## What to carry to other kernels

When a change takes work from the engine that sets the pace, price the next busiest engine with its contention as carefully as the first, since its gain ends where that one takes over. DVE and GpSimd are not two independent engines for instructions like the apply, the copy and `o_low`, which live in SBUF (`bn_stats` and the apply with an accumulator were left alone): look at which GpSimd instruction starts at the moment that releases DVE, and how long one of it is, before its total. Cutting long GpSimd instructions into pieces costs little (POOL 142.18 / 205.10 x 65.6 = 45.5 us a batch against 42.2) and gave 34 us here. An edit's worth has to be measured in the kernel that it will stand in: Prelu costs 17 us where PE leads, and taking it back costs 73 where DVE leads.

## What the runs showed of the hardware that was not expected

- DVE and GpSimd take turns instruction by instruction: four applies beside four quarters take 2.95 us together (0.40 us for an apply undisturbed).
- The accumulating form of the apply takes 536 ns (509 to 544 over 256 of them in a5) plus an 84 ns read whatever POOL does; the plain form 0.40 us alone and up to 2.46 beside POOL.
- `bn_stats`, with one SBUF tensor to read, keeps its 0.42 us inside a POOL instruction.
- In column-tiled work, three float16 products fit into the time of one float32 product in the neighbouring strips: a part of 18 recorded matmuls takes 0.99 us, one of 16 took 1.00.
※
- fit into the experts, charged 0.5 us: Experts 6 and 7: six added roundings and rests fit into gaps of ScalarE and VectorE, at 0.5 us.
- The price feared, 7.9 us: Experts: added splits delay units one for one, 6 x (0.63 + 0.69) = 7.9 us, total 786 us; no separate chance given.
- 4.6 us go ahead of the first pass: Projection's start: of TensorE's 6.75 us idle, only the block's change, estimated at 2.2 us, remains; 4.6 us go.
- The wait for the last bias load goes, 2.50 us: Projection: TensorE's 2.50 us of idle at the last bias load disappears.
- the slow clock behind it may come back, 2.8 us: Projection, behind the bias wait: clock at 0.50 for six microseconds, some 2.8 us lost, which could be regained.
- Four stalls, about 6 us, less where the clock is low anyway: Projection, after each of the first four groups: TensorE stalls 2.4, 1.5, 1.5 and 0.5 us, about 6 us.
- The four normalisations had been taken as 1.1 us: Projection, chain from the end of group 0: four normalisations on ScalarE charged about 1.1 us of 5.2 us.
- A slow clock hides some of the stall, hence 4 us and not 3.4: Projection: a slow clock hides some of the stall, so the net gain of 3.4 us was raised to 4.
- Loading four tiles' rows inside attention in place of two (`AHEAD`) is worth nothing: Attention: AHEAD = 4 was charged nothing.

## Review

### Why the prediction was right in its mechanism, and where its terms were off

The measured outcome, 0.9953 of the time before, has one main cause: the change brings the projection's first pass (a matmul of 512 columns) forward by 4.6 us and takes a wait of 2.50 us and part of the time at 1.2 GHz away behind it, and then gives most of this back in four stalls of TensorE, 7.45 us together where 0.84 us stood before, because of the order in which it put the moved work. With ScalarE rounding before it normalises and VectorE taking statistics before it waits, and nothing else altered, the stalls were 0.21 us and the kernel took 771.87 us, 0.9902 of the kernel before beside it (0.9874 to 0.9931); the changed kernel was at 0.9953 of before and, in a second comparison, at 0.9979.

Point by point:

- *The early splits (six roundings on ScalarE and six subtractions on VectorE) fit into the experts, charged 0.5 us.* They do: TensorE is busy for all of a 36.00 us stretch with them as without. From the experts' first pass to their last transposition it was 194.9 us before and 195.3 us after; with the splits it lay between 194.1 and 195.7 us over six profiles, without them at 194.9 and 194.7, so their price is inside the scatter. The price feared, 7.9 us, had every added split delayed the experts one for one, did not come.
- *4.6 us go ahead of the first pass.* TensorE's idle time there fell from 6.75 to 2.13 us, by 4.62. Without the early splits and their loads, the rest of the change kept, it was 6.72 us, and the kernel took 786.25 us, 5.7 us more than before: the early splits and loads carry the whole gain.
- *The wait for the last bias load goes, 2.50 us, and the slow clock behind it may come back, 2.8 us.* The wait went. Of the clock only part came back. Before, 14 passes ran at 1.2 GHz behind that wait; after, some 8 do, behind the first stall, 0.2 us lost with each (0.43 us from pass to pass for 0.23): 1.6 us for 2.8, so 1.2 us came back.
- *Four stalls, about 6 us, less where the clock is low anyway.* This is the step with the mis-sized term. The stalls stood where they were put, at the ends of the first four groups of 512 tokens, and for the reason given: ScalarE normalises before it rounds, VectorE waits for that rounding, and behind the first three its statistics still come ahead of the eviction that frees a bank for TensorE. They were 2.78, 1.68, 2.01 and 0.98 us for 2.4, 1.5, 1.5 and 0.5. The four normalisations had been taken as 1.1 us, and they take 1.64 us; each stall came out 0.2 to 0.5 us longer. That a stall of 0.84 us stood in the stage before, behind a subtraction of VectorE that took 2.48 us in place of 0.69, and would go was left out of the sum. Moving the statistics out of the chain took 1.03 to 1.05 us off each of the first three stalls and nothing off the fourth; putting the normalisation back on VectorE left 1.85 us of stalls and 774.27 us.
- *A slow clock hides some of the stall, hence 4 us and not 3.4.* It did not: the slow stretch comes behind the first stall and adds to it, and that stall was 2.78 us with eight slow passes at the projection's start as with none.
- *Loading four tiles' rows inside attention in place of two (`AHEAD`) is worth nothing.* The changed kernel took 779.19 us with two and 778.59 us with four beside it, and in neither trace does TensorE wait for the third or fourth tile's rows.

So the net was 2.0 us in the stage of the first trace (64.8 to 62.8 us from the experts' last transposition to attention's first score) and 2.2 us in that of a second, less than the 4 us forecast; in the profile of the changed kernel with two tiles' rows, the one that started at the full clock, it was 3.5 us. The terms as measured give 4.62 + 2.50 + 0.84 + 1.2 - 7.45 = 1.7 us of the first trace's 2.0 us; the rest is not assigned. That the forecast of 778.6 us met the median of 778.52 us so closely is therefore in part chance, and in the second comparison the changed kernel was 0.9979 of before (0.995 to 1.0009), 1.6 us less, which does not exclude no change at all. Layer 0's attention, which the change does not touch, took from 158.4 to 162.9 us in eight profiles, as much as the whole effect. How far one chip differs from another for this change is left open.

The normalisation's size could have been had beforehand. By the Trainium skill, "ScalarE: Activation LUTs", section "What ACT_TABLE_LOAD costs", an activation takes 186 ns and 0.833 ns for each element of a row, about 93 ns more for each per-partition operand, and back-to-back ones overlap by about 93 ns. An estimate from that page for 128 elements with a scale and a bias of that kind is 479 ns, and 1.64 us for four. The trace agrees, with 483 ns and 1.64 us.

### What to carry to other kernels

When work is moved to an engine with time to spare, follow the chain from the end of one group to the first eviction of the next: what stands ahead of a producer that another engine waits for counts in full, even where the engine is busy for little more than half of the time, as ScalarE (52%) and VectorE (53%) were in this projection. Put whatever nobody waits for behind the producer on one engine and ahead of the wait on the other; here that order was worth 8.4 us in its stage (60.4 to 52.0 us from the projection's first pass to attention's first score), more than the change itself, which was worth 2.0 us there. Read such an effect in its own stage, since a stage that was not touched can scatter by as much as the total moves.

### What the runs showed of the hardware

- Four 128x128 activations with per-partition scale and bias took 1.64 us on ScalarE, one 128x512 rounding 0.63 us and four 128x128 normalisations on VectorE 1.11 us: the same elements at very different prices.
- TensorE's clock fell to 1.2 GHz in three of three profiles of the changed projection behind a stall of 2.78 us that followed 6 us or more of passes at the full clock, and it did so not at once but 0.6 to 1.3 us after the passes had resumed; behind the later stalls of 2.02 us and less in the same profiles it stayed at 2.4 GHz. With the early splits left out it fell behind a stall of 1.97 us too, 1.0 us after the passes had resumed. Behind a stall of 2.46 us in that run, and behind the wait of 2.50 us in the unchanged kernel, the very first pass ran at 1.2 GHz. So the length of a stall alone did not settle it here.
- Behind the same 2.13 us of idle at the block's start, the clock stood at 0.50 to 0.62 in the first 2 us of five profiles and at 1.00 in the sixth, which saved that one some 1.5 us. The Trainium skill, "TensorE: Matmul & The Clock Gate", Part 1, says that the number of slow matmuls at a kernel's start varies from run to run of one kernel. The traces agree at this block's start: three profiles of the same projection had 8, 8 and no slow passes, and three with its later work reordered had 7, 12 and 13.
※
Every line above from the line with "- *The early" to the line with "- *4.6 us go" is wanted, ends included; write them out exactly and add no other line.

=== Result of the task ===
- *The early splits (six roundings on ScalarE and six subtractions on VectorE) fit into the experts, charged 0.5 us.* They do: TensorE is busy for all of a 36.00 us stretch with them as without. From the experts' first pass to their last transposition it was 194.9 us before and 195.3 us after; with the splits it lay between 194.1 and 195.7 us over six profiles, without them at 194.9 and 194.7, so their price is inside the scatter. The price feared, 7.9 us, had every added split delayed the experts one for one, did not come.
- *4.6 us go ahead of the first pass.* TensorE's idle time there fell from 6.75 to 2.13 us, by 4.62. Without the early splits and their loads, the rest of the change kept, it was 6.72 us, and the kernel took 786.25 us, 5.7 us more than before: the early splits and loads carry the whole gain.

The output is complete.